** ENTRIES PROVIDED follows **

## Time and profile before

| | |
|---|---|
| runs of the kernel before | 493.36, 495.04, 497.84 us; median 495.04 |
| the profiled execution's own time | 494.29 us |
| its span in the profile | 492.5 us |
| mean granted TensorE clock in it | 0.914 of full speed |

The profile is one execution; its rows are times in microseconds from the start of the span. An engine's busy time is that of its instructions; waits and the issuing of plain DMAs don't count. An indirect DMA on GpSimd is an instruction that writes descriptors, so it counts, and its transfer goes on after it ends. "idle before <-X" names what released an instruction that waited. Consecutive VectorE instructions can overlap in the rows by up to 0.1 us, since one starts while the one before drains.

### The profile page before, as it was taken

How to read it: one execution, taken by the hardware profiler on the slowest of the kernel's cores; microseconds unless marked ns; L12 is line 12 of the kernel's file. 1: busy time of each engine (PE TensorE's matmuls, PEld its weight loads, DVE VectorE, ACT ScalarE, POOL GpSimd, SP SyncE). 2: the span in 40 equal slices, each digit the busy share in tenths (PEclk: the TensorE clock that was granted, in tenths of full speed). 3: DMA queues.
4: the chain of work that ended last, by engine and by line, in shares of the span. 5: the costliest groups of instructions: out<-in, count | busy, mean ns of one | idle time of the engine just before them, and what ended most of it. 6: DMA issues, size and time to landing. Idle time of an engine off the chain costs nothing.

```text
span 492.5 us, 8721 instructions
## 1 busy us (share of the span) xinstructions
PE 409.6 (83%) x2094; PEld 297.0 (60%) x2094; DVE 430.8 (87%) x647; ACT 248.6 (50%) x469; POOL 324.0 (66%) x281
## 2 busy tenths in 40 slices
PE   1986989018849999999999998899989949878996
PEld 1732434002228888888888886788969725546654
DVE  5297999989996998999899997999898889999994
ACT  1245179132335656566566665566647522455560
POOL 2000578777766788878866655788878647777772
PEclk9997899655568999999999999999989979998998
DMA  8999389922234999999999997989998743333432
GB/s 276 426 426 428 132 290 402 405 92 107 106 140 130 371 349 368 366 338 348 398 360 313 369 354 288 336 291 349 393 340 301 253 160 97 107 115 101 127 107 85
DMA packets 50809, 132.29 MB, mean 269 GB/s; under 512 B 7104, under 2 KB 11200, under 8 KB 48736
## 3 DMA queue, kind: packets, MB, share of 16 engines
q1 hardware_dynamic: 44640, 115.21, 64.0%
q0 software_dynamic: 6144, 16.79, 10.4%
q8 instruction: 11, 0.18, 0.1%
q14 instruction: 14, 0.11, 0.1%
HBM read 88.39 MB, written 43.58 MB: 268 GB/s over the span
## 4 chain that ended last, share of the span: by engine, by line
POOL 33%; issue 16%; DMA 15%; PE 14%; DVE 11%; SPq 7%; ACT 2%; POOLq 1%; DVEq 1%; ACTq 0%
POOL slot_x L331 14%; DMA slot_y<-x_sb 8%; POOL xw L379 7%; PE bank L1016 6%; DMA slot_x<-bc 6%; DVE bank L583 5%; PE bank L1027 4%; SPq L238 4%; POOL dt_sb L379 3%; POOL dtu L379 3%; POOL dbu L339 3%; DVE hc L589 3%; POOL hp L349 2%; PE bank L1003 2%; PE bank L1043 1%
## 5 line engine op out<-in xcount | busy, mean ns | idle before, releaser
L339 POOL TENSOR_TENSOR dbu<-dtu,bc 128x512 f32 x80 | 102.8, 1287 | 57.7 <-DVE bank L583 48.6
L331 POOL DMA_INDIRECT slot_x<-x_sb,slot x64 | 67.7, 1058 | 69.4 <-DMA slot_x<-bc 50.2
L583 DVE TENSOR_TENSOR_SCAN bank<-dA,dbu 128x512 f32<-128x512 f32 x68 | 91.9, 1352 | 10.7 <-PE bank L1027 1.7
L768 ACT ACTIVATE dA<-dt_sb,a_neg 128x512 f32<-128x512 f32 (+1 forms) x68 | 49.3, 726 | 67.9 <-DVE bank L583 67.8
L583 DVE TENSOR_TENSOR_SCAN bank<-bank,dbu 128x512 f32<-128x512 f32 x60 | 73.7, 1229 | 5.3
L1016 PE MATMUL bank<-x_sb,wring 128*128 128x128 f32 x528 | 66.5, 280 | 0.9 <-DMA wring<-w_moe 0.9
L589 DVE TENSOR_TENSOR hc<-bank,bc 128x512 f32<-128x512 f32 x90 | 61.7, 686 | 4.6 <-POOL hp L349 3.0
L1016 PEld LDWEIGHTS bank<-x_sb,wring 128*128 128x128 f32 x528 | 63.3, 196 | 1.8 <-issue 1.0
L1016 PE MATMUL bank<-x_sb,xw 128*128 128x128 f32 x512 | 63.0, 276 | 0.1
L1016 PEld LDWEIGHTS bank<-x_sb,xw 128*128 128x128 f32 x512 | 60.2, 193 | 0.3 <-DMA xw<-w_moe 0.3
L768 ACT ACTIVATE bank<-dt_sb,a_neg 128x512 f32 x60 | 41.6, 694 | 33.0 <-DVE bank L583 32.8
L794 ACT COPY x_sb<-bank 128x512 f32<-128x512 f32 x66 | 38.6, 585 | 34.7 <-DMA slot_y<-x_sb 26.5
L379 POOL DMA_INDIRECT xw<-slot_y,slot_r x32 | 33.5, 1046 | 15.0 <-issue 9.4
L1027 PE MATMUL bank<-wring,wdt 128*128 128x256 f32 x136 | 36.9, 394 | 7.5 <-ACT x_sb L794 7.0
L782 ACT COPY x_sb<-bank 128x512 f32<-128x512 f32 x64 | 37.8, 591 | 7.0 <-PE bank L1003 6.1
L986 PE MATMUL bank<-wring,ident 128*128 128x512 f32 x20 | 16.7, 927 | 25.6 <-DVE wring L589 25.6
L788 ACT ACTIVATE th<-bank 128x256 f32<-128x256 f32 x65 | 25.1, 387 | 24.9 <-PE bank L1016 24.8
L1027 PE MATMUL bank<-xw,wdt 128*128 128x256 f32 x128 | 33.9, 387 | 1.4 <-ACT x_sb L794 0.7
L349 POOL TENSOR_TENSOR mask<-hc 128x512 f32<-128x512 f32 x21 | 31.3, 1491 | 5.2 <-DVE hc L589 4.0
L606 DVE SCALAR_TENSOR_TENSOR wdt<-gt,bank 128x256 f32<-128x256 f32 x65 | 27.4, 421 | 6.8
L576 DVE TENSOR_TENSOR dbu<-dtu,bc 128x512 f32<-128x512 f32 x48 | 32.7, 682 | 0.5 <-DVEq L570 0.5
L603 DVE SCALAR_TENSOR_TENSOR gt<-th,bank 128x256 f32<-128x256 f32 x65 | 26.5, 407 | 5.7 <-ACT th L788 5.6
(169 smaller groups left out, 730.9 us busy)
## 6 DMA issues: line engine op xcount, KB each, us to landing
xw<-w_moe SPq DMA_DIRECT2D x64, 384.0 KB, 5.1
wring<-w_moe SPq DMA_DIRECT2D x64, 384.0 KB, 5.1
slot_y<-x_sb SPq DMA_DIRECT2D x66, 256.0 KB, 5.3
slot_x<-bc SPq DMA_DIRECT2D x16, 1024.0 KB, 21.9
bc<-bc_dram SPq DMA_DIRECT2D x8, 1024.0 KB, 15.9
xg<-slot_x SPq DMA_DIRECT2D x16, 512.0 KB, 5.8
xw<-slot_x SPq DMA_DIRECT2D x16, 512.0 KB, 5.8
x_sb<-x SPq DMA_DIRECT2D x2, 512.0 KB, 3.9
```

** End of ENTRIES PROVIDED **

For this task, print the records again exactly as they appear.

## Time and profile before

| | |
|---|---|
| runs of the kernel before | 493.36, 495.04, 497.84 us; median 495.04 |
| the profiled execution's own time | 494.29 us |
| its span in the profile | 492.5 us |
| mean granted TensorE clock in it | 0.914 of full speed |

The profile is one execution; its rows are times in microseconds from the start of the span. An engine's busy time is that of its instructions; waits and the issuing of plain DMAs don't count. An indirect DMA on GpSimd is an instruction that writes descriptors, so it counts, and its transfer goes on after it ends. "idle before <-X" names what released an instruction that waited. Consecutive VectorE instructions can overlap in the rows by up to 0.1 us, since one starts while the one before drains.

### The profile page before, as it was taken

How to read it: one execution, taken by the hardware profiler on the slowest of the kernel's cores; microseconds unless marked ns; L12 is line 12 of the kernel's file. 1: busy time of each engine (PE TensorE's matmuls, PEld its weight loads, DVE VectorE, ACT ScalarE, POOL GpSimd, SP SyncE). 2: the span in 40 equal slices, each digit the busy share in tenths (PEclk: the TensorE clock that was granted, in tenths of full speed). 3: DMA queues.
4: the chain of work that ended last, by engine and by line, in shares of the span. 5: the costliest groups of instructions: out<-in, count | busy, mean ns of one | idle time of the engine just before them, and what ended most of it. 6: DMA issues, size and time to landing. Idle time of an engine off the chain costs nothing.

```text
span 492.5 us, 8721 instructions
## 1 busy us (share of the span) xinstructions
PE 409.6 (83%) x2094; PEld 297.0 (60%) x2094; DVE 430.8 (87%) x647; ACT 248.6 (50%) x469; POOL 324.0 (66%) x281
## 2 busy tenths in 40 slices
PE   1986989018849999999999998899989949878996
PEld 1732434002228888888888886788969725546654
DVE  5297999989996998999899997999898889999994
ACT  1245179132335656566566665566647522455560
POOL 2000578777766788878866655788878647777772
PEclk9997899655568999999999999999989979998998
DMA  8999389922234999999999997989998743333432
GB/s 276 426 426 428 132 290 402 405 92 107 106 140 130 371 349 368 366 338 348 398 360 313 369 354 288 336 291 349 393 340 301 253 160 97 107 115 101 127 107 85
DMA packets 50809, 132.29 MB, mean 269 GB/s; under 512 B 7104, under 2 KB 11200, under 8 KB 48736
## 3 DMA queue, kind: packets, MB, share of 16 engines
q1 hardware_dynamic: 44640, 115.21, 64.0%
q0 software_dynamic: 6144, 16.79, 10.4%
q8 instruction: 11, 0.18, 0.1%
q14 instruction: 14, 0.11, 0.1%
HBM read 88.39 MB, written 43.58 MB: 268 GB/s over the span
## 4 chain that ended last, share of the span: by engine, by line
POOL 33%; issue 16%; DMA 15%; PE 14%; DVE 11%; SPq 7%; ACT 2%; POOLq 1%; DVEq 1%; ACTq 0%
POOL slot_x L331 14%; DMA slot_y<-x_sb 8%; POOL xw L379 7%; PE bank L1016 6%; DMA slot_x<-bc 6%; DVE bank L583 5%; PE bank L1027 4%; SPq L238 4%; POOL dt_sb L379 3%; POOL dtu L379 3%; POOL dbu L339 3%; DVE hc L589 3%; POOL hp L349 2%; PE bank L1003 2%; PE bank L1043 1%
## 5 line engine op out<-in xcount | busy, mean ns | idle before, releaser
L339 POOL TENSOR_TENSOR dbu<-dtu,bc 128x512 f32 x80 | 102.8, 1287 | 57.7 <-DVE bank L583 48.6
L331 POOL DMA_INDIRECT slot_x<-x_sb,slot x64 | 67.7, 1058 | 69.4 <-DMA slot_x<-bc 50.2
L583 DVE TENSOR_TENSOR_SCAN bank<-dA,dbu 128x512 f32<-128x512 f32 x68 | 91.9, 1352 | 10.7 <-PE bank L1027 1.7
L768 ACT ACTIVATE dA<-dt_sb,a_neg 128x512 f32<-128x512 f32 (+1 forms) x68 | 49.3, 726 | 67.9 <-DVE bank L583 67.8
L583 DVE TENSOR_TENSOR_SCAN bank<-bank,dbu 128x512 f32<-128x512 f32 x60 | 73.7, 1229 | 5.3
L1016 PE MATMUL bank<-x_sb,wring 128*128 128x128 f32 x528 | 66.5, 280 | 0.9 <-DMA wring<-w_moe 0.9
L589 DVE TENSOR_TENSOR hc<-bank,bc 128x512 f32<-128x512 f32 x90 | 61.7, 686 | 4.6 <-POOL hp L349 3.0
L1016 PEld LDWEIGHTS bank<-x_sb,wring 128*128 128x128 f32 x528 | 63.3, 196 | 1.8 <-issue 1.0
L1016 PE MATMUL bank<-x_sb,xw 128*128 128x128 f32 x512 | 63.0, 276 | 0.1
L1016 PEld LDWEIGHTS bank<-x_sb,xw 128*128 128x128 f32 x512 | 60.2, 193 | 0.3 <-DMA xw<-w_moe 0.3
L768 ACT ACTIVATE bank<-dt_sb,a_neg 128x512 f32 x60 | 41.6, 694 | 33.0 <-DVE bank L583 32.8
L794 ACT COPY x_sb<-bank 128x512 f32<-128x512 f32 x66 | 38.6, 585 | 34.7 <-DMA slot_y<-x_sb 26.5
L379 POOL DMA_INDIRECT xw<-slot_y,slot_r x32 | 33.5, 1046 | 15.0 <-issue 9.4
L1027 PE MATMUL bank<-wring,wdt 128*128 128x256 f32 x136 | 36.9, 394 | 7.5 <-ACT x_sb L794 7.0
L782 ACT COPY x_sb<-bank 128x512 f32<-128x512 f32 x64 | 37.8, 591 | 7.0 <-PE bank L1003 6.1
L986 PE MATMUL bank<-wring,ident 128*128 128x512 f32 x20 | 16.7, 927 | 25.6 <-DVE wring L589 25.6
L788 ACT ACTIVATE th<-bank 128x256 f32<-128x256 f32 x65 | 25.1, 387 | 24.9 <-PE bank L1016 24.8
L1027 PE MATMUL bank<-xw,wdt 128*128 128x256 f32 x128 | 33.9, 387 | 1.4 <-ACT x_sb L794 0.7
L349 POOL TENSOR_TENSOR mask<-hc 128x512 f32<-128x512 f32 x21 | 31.3, 1491 | 5.2 <-DVE hc L589 4.0
L606 DVE SCALAR_TENSOR_TENSOR wdt<-gt,bank 128x256 f32<-128x256 f32 x65 | 27.4, 421 | 6.8
L576 DVE TENSOR_TENSOR dbu<-dtu,bc 128x512 f32<-128x512 f32 x48 | 32.7, 682 | 0.5 <-DVEq L570 0.5
L603 DVE SCALAR_TENSOR_TENSOR gt<-th,bank 128x256 f32<-128x256 f32 x65 | 26.5, 407 | 5.7 <-ACT th L788 5.6
(169 smaller groups left out, 730.9 us busy)
## 6 DMA issues: line engine op xcount, KB each, us to landing
xw<-w_moe SPq DMA_DIRECT2D x64, 384.0 KB, 5.1
wring<-w_moe SPq DMA_DIRECT2D x64, 384.0 KB, 5.1
slot_y<-x_sb SPq DMA_DIRECT2D x66, 256.0 KB, 5.3
slot_x<-bc SPq DMA_DIRECT2D x16, 1024.0 KB, 21.9
bc<-bc_dram SPq DMA_DIRECT2D x8, 1024.0 KB, 15.9
xg<-slot_x SPq DMA_DIRECT2D x16, 512.0 KB, 5.8
xw<-slot_x SPq DMA_DIRECT2D x16, 512.0 KB, 5.8
x_sb<-x SPq DMA_DIRECT2D x2, 512.0 KB, 3.9
```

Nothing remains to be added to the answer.